La providence nous avait offert le professeur Lin. Le monde d’après n’arriverait pas dans deux siècles, mais de notre vivant. Il avait passé maintes journées à explorer les reliefs rugueux à la recherche des bons matériaux, maintes nuits blanches à concevoir ses machines, tout lui semblait sous contrôle mais il n’avait pas anticipé la potentielle folie des hommes.

Plus les lumières se diffusaient, plus les gens accouraient et plus la violence de propageait. Le jour libérateur devint un jour destructeur. Certains commencèrent, mutiques, à fuir le champ de bataille, se demandant si les choses pourraient continuer comme avant. Le professeur Lin prit la décision d’éteindre ses machines et le halo de lumière déclina lentement.

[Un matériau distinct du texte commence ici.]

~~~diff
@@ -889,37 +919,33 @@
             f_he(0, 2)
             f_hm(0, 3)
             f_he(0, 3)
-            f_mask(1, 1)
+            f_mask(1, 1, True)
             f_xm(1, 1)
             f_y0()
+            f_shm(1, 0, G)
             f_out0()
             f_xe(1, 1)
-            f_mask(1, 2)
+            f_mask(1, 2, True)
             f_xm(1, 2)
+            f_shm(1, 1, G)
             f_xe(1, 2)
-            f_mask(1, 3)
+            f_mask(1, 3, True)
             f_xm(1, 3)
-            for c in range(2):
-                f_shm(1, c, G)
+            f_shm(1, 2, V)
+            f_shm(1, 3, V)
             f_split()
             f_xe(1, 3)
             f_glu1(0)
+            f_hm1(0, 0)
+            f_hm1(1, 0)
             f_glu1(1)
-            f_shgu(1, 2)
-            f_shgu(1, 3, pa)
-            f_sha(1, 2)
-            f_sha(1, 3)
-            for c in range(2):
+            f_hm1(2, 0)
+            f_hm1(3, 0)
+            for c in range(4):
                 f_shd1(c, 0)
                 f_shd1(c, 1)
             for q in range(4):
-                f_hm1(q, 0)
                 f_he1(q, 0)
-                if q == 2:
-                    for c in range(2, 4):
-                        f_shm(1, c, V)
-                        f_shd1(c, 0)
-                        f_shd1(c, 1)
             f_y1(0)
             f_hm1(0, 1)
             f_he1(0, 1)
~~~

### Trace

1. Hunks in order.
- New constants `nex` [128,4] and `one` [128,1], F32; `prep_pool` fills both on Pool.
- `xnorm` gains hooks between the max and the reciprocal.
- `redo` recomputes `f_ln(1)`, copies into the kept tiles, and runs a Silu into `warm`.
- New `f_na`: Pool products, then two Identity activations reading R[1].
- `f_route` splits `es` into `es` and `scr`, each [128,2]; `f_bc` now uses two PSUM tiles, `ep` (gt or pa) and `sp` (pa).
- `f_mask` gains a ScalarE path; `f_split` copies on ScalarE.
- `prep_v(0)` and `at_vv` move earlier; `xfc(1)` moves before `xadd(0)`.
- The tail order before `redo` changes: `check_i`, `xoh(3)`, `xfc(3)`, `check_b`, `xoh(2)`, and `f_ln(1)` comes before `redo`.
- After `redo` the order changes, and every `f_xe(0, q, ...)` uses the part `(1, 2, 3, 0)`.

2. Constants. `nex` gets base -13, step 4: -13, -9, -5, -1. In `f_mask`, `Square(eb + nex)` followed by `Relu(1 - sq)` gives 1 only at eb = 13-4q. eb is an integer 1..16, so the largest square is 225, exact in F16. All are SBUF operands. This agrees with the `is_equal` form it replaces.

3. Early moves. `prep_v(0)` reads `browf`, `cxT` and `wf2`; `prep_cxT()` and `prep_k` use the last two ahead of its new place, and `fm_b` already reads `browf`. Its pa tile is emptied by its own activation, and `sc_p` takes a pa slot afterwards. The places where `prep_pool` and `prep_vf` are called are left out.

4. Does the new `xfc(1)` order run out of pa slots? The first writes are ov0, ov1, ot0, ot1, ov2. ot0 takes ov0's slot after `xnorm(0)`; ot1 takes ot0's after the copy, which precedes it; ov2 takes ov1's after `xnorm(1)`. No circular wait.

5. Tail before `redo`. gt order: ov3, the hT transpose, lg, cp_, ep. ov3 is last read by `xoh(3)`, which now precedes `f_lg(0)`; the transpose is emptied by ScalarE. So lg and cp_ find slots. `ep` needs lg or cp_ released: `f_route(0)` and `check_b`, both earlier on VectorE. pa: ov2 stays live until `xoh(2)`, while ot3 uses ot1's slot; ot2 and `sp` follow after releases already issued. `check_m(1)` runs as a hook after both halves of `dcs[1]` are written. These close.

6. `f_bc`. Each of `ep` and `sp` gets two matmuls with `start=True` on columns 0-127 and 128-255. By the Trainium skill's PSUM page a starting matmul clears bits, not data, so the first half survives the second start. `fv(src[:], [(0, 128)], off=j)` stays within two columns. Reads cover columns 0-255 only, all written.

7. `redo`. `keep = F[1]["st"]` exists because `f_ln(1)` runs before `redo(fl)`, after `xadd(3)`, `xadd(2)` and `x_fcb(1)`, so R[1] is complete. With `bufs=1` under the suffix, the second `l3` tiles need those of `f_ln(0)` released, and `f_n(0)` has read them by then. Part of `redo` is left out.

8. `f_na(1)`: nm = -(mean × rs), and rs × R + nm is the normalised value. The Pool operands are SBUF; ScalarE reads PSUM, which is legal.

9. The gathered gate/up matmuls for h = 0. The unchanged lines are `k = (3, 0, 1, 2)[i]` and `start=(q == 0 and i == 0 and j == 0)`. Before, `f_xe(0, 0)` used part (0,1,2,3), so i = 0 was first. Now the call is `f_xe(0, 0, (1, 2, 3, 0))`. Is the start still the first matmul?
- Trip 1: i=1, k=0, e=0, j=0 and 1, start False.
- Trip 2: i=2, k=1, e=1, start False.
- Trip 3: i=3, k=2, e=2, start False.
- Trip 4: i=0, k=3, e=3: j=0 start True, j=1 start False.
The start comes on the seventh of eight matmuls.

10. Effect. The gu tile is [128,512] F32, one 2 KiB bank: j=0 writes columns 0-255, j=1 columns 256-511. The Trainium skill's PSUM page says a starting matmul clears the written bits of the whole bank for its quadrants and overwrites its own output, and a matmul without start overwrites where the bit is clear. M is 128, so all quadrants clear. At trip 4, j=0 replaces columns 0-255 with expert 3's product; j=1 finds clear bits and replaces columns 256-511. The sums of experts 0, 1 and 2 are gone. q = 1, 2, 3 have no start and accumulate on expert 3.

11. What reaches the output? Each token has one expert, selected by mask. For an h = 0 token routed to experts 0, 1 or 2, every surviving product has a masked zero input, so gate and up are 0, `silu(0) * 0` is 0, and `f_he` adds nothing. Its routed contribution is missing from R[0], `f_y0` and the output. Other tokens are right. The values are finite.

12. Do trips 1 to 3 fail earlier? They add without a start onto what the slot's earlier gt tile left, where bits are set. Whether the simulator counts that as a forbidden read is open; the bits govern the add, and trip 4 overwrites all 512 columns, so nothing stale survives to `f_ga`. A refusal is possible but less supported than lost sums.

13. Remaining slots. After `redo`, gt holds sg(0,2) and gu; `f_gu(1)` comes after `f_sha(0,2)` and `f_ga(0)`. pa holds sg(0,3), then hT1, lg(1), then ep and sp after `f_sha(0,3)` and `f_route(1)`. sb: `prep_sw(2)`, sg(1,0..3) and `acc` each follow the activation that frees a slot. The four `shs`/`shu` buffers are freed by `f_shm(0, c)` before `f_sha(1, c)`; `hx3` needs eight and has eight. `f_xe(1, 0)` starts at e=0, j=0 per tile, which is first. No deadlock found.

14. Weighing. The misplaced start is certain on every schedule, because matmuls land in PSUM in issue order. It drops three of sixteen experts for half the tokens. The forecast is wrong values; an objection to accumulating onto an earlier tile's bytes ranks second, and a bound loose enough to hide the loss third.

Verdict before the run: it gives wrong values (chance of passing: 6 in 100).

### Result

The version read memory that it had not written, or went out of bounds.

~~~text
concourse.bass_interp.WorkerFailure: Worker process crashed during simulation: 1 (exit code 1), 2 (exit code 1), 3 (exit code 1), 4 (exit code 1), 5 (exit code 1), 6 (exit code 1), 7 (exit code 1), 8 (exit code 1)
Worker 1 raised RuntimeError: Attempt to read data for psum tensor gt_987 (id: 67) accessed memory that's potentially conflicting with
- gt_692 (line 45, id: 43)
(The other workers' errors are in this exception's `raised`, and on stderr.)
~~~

La foule, d’abord suppliante auprès du professeur pour qu’il redémarre les machines, se fit de plus en plus menaçante : « Lin, rallume ou on te crève les pupilles ! ». Il était encerclé. Il se positionna debout sur une machine, bien en évidence. Enfin, il nous semblait que c’était lui. J’essayais d’imprimer dans mon cerveau les contours de sa silhouette courbée dont je ne voyais pas les détails. Il saisit un large objet et cassa les machines. Je me mis à crier « Professeur Lin merci pour tout ! » mais il fut couvert par un brouhaha d’insultes.

Juna replongea dans le noir complet. Sa circonvolution la condamnait à être éclairée seulement tous les trois siècles. Nous étions tous incapables de voir sur Juna à l’exception du professeur Lin dont les pupilles sensibles se suffisaient des faibles rayons des étoiles pour distinguer fébrilement le paysage. Pour nous, l’obscurité totale parsemée de minuscules points blancs stellaires. Les lumières s’éteignirent, et avec elles l’espoir du monde d’après.